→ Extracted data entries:
##############################
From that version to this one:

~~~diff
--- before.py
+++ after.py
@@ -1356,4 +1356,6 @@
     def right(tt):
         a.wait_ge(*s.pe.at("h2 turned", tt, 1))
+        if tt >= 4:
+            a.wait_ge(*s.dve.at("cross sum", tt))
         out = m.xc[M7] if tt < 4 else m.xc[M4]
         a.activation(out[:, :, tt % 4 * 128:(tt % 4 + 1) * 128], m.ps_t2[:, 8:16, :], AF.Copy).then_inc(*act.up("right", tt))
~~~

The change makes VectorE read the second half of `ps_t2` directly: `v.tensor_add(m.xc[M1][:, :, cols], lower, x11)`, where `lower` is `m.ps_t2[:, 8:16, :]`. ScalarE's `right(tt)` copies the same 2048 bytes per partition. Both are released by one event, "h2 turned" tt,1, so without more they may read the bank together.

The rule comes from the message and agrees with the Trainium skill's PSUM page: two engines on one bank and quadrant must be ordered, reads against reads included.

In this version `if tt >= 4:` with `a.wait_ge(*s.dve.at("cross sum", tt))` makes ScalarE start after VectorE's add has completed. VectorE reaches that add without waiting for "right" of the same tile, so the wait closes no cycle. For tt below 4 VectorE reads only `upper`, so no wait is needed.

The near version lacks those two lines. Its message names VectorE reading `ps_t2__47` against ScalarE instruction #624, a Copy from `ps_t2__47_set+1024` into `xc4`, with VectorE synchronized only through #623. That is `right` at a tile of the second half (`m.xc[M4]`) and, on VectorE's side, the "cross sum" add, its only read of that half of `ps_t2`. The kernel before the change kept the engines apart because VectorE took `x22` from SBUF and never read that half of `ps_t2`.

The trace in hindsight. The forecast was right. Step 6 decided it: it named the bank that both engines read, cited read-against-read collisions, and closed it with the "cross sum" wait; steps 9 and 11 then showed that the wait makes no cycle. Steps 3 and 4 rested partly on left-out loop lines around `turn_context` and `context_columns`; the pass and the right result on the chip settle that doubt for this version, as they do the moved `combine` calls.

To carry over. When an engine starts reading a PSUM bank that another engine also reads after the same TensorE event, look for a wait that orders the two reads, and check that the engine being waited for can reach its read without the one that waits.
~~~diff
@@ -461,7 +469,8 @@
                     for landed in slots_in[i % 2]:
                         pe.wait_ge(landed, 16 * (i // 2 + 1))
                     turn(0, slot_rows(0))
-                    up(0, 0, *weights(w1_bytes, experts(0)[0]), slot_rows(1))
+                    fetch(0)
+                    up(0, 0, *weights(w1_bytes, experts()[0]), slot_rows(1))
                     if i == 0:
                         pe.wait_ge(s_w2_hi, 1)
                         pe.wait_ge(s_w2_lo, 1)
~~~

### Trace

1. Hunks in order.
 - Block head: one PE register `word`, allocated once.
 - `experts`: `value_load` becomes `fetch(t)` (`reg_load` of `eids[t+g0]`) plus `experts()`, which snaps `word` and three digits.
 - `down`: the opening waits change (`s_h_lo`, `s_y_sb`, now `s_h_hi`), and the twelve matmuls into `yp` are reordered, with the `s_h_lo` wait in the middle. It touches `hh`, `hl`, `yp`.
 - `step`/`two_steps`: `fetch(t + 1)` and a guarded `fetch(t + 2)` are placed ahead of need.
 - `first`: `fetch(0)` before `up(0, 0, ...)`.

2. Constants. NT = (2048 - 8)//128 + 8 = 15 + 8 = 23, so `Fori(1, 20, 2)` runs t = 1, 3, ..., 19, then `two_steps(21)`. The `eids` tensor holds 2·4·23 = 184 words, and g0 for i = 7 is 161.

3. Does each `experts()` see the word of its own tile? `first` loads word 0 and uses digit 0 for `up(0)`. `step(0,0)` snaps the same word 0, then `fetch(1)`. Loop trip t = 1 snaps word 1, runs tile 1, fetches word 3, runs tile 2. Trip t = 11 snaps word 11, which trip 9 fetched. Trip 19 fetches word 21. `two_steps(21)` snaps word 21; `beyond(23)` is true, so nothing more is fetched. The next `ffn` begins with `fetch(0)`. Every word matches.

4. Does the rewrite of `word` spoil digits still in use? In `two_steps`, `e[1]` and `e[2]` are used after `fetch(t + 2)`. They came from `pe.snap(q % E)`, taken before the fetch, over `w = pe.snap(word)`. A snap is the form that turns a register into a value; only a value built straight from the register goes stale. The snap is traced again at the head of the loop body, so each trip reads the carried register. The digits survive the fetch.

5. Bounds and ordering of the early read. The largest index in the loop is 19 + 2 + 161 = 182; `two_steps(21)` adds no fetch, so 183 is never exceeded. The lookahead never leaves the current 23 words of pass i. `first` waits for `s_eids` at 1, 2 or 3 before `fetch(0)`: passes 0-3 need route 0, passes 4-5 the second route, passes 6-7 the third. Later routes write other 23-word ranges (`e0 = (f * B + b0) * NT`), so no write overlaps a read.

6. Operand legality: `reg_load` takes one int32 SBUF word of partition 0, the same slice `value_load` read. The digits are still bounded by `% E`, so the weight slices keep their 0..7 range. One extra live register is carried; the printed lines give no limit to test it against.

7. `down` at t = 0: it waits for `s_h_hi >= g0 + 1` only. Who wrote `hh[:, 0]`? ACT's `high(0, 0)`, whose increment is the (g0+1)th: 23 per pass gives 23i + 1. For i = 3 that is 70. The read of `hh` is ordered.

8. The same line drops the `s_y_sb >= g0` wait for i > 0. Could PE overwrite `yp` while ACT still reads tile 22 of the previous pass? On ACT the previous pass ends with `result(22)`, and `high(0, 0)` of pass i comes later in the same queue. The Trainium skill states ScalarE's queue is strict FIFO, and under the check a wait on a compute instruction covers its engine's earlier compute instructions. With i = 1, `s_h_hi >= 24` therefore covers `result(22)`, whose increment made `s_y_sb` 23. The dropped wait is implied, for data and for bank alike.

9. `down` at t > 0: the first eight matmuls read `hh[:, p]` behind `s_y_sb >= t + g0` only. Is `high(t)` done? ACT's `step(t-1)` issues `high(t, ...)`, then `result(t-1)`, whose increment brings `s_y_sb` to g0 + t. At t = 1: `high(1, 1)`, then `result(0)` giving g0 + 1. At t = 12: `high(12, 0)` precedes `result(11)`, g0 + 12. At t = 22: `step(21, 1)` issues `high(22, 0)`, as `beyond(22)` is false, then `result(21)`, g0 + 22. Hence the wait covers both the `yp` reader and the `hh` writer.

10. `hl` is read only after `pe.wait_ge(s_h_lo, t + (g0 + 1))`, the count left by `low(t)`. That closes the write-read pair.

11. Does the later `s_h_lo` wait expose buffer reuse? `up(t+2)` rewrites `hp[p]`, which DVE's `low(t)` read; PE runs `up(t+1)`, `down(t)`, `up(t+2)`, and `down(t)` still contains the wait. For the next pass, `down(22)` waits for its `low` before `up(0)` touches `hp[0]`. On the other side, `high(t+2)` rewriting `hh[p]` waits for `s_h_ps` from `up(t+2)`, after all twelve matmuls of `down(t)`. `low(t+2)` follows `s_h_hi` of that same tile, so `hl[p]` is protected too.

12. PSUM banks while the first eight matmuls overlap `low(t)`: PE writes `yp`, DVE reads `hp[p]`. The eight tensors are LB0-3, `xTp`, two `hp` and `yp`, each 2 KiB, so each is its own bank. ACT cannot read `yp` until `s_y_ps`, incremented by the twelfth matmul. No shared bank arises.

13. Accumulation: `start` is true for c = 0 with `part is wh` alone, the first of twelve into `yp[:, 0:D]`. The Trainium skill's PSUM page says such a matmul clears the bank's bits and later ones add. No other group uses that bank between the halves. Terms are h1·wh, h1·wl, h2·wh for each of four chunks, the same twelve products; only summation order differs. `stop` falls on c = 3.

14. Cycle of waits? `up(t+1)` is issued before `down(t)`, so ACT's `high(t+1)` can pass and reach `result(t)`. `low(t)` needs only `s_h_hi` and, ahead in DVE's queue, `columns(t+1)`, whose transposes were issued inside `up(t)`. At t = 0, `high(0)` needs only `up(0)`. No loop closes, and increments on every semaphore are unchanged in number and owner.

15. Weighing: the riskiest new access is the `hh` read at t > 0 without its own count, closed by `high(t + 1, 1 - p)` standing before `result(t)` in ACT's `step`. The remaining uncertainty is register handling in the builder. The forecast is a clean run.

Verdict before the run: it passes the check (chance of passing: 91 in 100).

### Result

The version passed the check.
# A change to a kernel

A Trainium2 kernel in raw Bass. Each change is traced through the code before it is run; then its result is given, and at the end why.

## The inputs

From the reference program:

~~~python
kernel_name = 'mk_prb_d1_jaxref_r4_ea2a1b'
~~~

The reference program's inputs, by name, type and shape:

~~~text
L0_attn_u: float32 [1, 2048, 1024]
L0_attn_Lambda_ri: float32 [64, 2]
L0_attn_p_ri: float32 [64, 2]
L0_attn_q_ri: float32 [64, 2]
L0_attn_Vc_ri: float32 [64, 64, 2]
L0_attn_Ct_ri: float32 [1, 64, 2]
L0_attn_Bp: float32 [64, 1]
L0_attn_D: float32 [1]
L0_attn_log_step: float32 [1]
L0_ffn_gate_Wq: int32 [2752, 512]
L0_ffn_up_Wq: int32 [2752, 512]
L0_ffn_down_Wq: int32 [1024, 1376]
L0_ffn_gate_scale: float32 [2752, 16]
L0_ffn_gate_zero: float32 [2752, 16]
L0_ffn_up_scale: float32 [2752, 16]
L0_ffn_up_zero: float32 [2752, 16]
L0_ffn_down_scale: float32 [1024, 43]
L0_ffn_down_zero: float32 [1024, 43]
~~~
##############################
→ WHAT THE EXERCISE ASKS:
What you return must be the lines above that run from the line with "2. Constants. NT" to the line with "0: it waits", inclusive, each copied exactly.

→ EXERCISE RESPONSE:
2. Constants. NT = (2048 - 8)//128 + 8 = 15 + 8 = 23, so `Fori(1, 20, 2)` runs t = 1, 3, ..., 19, then `two_steps(21)`. The `eids` tensor holds 2·4·23 = 184 words, and g0 for i = 7 is 161.

3. Does each `experts()` see the word of its own tile? `first` loads word 0 and uses digit 0 for `up(0)`. `step(0,0)` snaps the same word 0, then `fetch(1)`. Loop trip t = 1 snaps word 1, runs tile 1, fetches word 3, runs tile 2. Trip t = 11 snaps word 11, which trip 9 fetched. Trip 19 fetches word 21. `two_steps(21)` snaps word 21; `beyond(23)` is true, so nothing more is fetched. The next `ffn` begins with `fetch(0)`. Every word matches.

4. Does the rewrite of `word` spoil digits still in use? In `two_steps`, `e[1]` and `e[2]` are used after `fetch(t + 2)`. They came from `pe.snap(q % E)`, taken before the fetch, over `w = pe.snap(word)`. A snap is the form that turns a register into a value; only a value built straight from the register goes stale. The snap is traced again at the head of the loop body, so each trip reads the carried register. The digits survive the fetch.

5. Bounds and ordering of the early read. The largest index in the loop is 19 + 2 + 161 = 182; `two_steps(21)` adds no fetch, so 183 is never exceeded. The lookahead never leaves the current 23 words of pass i. `first` waits for `s_eids` at 1, 2 or 3 before `fetch(0)`: passes 0-3 need route 0, passes 4-5 the second route, passes 6-7 the third. Later routes write other 23-word ranges (`e0 = (f * B + b0) * NT`), so no write overlaps a read.

6. Operand legality: `reg_load` takes one int32 SBUF word of partition 0, the same slice `value_load` read. The digits are still bounded by `% E`, so the weight slices keep their 0..7 range. One extra live register is carried; the printed lines give no limit to test it against.

7. `down` at t = 0: it waits for `s_h_hi >= g0 + 1` only. Who wrote `hh[:, 0]`? ACT's `high(0, 0)`, whose increment is the (g0+1)th: 23 per pass gives 23i + 1. For i = 3 that is 70. The read of `hh` is ordered.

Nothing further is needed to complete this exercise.